Оливия не обратила внимания на эту шпильку.
— Так ты отвезешь ее?
— Конечно, почему бы нет?
— Когда ты за ней заедешь?
«Так, это будет пятница, вечер», — прикинул он.
— В шесть.
— Я обязательно вернусь к этому времени из редакции. — Оливия вдруг улыбнулась. Она не улыбалась весь вечер, и сейчас ее улыбка возродила между ними теплоту и привязанность. На миг они снова стали любящими братом и сестрой, которые с удовольствием провели вместе вечер. — Спасибо, Ноэль.
Утром из редакции Оливия позвонила Пенелопе:
— Доброе утро, мамочка!
— Оливия, ты?
— Послушай, голубчик, у меня все изменилось. Я в пятницу не смогу приехать, мне нужно встретиться с одним зазнайкой-французом, а он свободен только в субботу и в воскресенье. Так обидно!
— А как же Антония?
— Ее привезет Ноэль. Он тебе еще не звонил?
— Нет.
— Позвонит. Он приедет в пятницу и пробудет у тебя два дня. Вчера мы с ним устроили семейный совет и решили, что нужно как можно скорее разобрать твой чердак, иначе дом сгорит; я и не подозревала, что ты накопила там столько хлама. Старьевщица!

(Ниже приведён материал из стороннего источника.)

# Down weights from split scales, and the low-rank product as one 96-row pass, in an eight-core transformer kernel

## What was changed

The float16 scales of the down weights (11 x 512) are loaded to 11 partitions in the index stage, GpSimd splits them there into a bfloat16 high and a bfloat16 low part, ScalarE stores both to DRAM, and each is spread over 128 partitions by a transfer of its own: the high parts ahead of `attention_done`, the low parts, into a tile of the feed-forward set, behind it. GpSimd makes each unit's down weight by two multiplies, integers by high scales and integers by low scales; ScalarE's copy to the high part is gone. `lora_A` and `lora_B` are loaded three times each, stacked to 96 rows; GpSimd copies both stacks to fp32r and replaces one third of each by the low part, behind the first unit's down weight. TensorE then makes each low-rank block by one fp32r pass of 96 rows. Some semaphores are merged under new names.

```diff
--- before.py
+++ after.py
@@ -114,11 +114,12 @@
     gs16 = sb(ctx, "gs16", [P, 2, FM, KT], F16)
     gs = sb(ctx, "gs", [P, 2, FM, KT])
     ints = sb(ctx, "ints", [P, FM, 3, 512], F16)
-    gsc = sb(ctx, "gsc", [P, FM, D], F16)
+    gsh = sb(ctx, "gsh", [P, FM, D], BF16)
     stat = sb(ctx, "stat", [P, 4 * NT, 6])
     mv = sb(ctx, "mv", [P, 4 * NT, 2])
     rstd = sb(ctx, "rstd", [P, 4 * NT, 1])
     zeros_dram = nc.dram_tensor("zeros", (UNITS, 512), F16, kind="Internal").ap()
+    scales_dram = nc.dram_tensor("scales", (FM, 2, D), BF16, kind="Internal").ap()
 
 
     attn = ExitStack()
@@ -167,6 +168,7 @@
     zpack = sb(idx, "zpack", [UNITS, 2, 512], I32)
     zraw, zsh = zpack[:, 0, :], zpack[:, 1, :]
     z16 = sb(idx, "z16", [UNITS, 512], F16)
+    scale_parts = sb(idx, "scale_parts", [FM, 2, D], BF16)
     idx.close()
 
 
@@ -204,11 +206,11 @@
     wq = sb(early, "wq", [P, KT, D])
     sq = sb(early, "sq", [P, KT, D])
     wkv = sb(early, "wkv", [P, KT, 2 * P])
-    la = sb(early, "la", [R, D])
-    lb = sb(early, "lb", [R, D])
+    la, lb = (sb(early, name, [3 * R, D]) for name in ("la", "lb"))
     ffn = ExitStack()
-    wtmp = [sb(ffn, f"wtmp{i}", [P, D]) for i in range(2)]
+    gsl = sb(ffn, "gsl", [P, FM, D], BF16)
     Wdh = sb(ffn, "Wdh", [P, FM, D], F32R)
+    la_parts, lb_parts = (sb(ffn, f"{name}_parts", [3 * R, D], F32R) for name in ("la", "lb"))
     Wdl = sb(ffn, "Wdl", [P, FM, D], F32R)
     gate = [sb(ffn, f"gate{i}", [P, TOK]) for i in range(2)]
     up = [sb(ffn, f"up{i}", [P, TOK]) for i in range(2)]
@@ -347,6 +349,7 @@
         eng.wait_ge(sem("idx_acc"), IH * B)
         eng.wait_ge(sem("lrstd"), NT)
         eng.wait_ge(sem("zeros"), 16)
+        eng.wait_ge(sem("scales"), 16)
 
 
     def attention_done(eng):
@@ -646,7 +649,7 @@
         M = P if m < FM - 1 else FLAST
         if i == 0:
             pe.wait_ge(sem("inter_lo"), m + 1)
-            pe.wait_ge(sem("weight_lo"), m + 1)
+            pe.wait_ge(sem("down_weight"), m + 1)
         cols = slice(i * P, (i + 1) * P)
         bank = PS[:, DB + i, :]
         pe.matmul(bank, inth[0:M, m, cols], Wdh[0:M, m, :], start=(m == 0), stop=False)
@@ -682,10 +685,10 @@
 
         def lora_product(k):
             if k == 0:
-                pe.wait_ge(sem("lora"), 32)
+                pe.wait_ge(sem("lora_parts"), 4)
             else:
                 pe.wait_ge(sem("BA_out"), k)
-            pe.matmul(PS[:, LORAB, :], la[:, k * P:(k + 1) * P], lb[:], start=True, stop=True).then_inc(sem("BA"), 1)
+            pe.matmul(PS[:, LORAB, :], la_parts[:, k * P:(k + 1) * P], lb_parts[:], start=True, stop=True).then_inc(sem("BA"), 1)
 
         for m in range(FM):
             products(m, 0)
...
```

— Семейный совет? — Пенелопа удивилась, да и было чему. — Вы с Ноэлем?
— Да, он заехал ко мне вчера вечером, и я накормила его ужином. Он рассказал, что искал что-то у тебя на чердаке и пришел в ужас — тот забит бог знает чем и в любую минуту может загореться. И мы решили, что Ноэль приедет к тебе и все разберет. Ты не волнуйся, мы вовсе не собираемся давить на тебя, просто очень встревожились. Ноэль обещал, что не будет ничего выбрасывать и жечь без твоего согласия. По-моему, это очень мило с его стороны. Он сам вызвался все сделать, так что, пожалуйста, не обижайся и не говори, что мы обращаемся с тобой, как с выжившей из ума старухой.
— Я вовсе не обижаюсь и тоже благодарна Ноэлю. Я и сама уже лет пять как собираюсь навести там порядок, но, как только наступает зима, нахожу тысячу предлогов отложить это дело. Как ты думаешь, Ноэль один справится?
— Но ведь с вами будет Антония. Может быть, это занятие отвлечет ее от грустных мыслей. Только дай мне слово, что сама ни к чему не прикоснешься.